Yüzüme değen bir kaç damlayla ellerimi havaya kaldırıp gökyüzüne baktım. "Yağmur başlıyor." Bir kaç dakika içinde yağmur şiddetini arttırmıştı. "Bradford havasına merhaba de, Rose. Hadi gel." Uzattığı elini tereddüt etmeden tuttum ve koşmaya başladık. Sonunda otelin önüne geldiğimizde kumaş tentenin altına girdik.

"Tanrım. Bu çok iyiydi." Ellerim dizlerimde gülüyordum.

"Otelim var fakat arabam yok." Niall'ın söylediği şey kahkaha atmama sebep olmuştu. "Hadi gel, hasta olmanı istemeyiz." Otelin kapısını açıp geçmem için kenara çekildi. Bu sırada güvenlik yanımıza gelmişti. "Hoş geldiniz,efendim."

"Merhaba, Frank."

"Bay Malik sizi lobide bekliyor efendim."

Yağmurdan dolayı yüzüme yapışan saçlarımı düzeltirken bakışlarımı lobiye çevirdim.
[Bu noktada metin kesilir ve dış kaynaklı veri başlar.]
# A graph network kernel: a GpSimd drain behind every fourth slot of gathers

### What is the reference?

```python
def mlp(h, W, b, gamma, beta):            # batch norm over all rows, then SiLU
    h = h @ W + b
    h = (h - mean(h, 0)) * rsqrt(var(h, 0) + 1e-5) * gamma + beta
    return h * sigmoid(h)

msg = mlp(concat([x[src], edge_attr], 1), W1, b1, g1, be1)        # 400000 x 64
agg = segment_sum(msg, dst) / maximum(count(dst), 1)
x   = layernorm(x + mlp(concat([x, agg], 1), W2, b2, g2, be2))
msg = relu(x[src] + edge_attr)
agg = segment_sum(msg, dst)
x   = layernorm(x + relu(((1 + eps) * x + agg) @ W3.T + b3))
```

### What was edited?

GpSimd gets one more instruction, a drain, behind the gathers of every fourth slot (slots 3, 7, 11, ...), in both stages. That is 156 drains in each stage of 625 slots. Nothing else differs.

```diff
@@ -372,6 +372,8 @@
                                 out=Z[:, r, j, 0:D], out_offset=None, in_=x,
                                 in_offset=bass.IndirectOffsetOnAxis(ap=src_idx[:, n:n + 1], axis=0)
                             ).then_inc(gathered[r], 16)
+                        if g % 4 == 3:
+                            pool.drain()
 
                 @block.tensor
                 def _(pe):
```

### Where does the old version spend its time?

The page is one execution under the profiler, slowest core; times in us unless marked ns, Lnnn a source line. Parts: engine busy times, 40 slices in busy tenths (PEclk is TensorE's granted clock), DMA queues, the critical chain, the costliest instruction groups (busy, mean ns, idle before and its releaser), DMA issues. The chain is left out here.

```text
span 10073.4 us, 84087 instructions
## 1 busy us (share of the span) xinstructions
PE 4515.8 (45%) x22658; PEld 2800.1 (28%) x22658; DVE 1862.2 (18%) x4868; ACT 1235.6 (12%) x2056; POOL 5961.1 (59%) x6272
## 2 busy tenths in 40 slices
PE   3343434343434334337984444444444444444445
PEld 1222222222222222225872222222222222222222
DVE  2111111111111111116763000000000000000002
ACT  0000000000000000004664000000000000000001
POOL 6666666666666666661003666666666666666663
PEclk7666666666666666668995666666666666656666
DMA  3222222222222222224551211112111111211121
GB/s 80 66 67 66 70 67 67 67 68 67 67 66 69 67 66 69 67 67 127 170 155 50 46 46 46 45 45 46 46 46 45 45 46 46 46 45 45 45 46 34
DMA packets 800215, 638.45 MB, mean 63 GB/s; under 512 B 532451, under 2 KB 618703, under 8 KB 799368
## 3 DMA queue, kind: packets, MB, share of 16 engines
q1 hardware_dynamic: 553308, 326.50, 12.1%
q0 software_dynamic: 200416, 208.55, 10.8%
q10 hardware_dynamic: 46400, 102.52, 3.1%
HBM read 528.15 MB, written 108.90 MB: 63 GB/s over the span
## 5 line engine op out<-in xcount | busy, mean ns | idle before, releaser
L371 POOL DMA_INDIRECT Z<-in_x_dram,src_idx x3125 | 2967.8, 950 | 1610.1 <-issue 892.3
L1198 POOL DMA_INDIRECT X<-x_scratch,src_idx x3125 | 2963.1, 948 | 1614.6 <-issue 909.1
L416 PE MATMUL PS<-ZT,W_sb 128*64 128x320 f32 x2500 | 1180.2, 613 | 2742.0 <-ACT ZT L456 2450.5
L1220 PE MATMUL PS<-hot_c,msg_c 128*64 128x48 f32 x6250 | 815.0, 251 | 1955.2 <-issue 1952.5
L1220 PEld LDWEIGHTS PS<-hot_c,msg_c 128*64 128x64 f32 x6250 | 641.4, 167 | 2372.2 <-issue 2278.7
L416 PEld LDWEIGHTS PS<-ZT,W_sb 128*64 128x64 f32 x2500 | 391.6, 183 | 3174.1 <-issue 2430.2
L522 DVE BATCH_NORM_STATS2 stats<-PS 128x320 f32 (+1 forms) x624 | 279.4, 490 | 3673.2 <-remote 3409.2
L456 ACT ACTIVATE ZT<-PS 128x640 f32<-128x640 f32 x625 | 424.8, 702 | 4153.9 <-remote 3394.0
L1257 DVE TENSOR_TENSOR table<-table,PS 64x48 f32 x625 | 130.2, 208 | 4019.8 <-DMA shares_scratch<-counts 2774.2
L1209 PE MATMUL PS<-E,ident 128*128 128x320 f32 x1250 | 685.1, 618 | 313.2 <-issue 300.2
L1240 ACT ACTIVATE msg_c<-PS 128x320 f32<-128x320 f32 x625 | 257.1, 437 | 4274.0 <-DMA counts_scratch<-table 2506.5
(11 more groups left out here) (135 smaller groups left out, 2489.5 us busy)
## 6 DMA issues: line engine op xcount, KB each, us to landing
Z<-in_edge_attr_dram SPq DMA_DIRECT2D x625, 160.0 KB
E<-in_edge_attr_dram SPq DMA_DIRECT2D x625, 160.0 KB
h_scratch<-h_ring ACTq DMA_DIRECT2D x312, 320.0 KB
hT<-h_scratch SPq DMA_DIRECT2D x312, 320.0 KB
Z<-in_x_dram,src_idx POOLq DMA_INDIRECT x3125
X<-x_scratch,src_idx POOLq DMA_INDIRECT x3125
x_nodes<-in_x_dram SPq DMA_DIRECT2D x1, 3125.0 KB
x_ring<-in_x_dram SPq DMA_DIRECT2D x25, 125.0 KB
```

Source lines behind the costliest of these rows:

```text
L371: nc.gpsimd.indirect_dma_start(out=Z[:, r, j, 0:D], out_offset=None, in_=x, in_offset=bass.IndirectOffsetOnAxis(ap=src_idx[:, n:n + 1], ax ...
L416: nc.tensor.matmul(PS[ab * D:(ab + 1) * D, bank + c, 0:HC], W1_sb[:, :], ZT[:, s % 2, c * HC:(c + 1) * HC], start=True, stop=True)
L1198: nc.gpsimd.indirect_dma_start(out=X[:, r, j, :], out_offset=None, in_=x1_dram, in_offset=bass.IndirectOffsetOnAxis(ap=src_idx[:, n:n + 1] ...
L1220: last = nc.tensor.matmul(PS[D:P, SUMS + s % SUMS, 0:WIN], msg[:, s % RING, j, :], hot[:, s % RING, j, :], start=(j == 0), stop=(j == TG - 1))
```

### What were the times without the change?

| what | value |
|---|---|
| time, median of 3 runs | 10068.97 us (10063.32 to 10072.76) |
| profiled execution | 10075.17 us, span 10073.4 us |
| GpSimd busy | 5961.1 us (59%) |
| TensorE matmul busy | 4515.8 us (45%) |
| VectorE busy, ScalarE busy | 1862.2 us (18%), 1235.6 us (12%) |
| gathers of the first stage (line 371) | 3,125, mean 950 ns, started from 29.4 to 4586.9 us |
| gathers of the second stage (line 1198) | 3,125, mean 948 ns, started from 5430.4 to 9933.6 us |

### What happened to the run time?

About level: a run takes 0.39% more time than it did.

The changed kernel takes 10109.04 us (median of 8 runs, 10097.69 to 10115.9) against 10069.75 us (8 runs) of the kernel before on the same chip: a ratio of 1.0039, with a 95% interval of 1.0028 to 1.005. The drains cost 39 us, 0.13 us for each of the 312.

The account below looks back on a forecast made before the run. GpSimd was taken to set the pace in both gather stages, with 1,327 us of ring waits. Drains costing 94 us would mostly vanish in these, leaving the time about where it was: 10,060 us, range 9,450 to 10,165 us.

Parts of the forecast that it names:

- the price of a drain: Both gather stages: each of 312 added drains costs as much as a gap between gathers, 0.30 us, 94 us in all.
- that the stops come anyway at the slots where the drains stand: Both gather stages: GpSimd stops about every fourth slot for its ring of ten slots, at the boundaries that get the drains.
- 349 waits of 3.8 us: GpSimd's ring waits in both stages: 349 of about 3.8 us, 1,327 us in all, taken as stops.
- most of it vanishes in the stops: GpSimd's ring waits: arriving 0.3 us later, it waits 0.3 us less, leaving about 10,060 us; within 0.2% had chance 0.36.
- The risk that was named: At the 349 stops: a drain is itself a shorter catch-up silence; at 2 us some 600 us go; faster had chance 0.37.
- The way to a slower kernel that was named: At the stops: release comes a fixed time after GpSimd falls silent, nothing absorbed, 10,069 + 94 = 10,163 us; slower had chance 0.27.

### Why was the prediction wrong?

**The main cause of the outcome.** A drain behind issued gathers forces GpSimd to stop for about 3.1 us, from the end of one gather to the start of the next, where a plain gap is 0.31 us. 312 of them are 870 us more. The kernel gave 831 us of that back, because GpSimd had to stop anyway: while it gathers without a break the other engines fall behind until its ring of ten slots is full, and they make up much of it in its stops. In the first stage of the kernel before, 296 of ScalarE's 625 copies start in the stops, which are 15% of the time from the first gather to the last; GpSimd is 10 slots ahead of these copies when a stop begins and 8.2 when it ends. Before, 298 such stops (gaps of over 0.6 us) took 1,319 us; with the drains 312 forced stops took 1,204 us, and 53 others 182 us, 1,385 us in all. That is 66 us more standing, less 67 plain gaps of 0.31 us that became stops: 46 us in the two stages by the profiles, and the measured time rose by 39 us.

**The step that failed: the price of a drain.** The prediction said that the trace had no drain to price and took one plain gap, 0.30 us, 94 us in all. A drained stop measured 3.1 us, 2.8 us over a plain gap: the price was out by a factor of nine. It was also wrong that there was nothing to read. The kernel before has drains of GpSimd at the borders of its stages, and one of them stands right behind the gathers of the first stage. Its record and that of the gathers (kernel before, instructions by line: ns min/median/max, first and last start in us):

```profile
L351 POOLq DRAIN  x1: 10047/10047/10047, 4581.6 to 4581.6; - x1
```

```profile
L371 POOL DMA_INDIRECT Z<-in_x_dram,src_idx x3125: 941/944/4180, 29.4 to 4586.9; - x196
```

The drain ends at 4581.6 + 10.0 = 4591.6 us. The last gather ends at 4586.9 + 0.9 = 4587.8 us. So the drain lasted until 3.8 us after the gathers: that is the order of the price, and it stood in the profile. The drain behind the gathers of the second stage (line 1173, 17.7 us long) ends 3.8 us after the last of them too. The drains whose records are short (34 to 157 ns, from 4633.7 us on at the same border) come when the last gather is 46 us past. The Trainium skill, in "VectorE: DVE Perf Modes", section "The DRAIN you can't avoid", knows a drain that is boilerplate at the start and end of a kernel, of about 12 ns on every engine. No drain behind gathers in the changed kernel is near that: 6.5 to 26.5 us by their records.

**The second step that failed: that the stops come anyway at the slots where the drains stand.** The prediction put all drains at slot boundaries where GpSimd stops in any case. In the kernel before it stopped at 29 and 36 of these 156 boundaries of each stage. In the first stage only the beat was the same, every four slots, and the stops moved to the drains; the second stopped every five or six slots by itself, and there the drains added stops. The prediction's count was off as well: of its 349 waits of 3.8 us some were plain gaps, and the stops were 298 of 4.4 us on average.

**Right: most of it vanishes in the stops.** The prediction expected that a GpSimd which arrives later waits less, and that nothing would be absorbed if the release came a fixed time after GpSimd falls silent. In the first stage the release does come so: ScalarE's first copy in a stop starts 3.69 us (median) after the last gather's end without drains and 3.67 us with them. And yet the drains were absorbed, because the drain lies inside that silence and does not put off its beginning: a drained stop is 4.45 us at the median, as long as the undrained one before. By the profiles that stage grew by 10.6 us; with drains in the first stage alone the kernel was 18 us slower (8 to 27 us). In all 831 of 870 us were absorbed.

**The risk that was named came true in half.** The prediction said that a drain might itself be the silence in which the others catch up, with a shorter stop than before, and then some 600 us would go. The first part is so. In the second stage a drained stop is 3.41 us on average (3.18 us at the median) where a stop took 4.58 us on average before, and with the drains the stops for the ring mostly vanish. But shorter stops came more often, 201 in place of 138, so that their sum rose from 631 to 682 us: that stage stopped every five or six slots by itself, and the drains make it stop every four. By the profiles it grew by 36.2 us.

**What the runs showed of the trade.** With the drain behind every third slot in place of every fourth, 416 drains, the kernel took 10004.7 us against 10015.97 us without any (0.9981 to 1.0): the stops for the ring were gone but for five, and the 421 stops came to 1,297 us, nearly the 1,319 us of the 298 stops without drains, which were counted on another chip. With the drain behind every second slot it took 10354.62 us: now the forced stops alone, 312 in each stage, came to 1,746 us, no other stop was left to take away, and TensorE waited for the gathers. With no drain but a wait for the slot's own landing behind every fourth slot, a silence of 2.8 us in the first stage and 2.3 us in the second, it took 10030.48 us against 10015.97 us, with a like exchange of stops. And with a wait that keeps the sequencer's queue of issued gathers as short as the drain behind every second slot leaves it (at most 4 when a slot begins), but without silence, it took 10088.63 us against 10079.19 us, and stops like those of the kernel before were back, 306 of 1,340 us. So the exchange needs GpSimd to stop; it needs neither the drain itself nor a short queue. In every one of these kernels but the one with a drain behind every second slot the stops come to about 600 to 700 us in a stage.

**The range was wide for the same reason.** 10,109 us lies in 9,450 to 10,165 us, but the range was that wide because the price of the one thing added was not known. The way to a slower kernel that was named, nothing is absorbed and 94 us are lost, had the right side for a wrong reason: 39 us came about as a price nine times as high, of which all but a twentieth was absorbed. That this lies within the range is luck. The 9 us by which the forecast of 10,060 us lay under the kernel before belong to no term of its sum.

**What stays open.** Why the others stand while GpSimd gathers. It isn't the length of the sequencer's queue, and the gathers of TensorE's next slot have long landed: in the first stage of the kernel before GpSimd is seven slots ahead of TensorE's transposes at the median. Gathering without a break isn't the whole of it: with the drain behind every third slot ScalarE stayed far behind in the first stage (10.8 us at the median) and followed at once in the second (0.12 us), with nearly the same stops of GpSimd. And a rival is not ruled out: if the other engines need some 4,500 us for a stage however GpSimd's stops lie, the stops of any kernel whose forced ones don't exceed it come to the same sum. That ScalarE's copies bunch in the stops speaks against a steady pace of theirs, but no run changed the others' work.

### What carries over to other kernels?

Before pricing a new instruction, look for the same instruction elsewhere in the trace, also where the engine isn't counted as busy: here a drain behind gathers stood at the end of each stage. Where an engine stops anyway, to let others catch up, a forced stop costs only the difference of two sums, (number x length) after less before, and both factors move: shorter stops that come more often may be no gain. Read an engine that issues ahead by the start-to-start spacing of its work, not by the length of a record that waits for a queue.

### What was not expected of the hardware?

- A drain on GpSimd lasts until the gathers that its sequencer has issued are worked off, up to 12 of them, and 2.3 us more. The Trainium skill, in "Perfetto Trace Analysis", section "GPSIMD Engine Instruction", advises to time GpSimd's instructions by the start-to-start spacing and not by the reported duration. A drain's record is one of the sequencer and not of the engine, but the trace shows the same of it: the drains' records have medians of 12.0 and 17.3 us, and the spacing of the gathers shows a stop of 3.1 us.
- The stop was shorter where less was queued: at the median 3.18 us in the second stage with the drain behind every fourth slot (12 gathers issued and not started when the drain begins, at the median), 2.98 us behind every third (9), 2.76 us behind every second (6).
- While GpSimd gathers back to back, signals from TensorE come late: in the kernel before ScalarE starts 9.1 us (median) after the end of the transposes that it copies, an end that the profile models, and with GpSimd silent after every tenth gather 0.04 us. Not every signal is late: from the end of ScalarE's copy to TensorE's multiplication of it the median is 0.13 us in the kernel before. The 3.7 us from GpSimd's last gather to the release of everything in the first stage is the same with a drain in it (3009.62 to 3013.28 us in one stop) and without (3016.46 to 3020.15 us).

Beklediğimin aksine Zayn ayaktaydı ve bize bakıyordu. Niall'ı beklemeden Zayn'in yanına ilerledim. Selam vermeliyim.

"Hey, selam."

"Selam. Yağmur fena yakalamış anlaşılan."

"Evet, umarım alışırım." Niall için gelmiş olmalıydı. Onları yalnız bırakmalıyım diye düşündüm. "Niall ile konuşacaklarınız vardır. Ben sizi yalnız bırakayım. Sonra görüşürüz."

"Aslında hayır yani evet. Niall'a bakmaya gelmiştim fakat... akşam işin var mı?" Zayn içinde kreşteki çocuktan bir parça taşıyor olmalıydı. "Otelde olurum büyük ihtimalle."

"Peki. Bizi dinlemeye gelmek ister misin? Düşündüm de otelde sıkılmışsındır yani eğer sıkıldıysan?"

"Gelirim."

"Güzel. O zaman akşam yedide seni almaya gelirim." Kafamı tamam anlamında salladım ve gülümsedim. "Görüşürüz."

Dengeleri bozan kişinin ben değilde Zayn olduğunu zamanla anlayacaktım.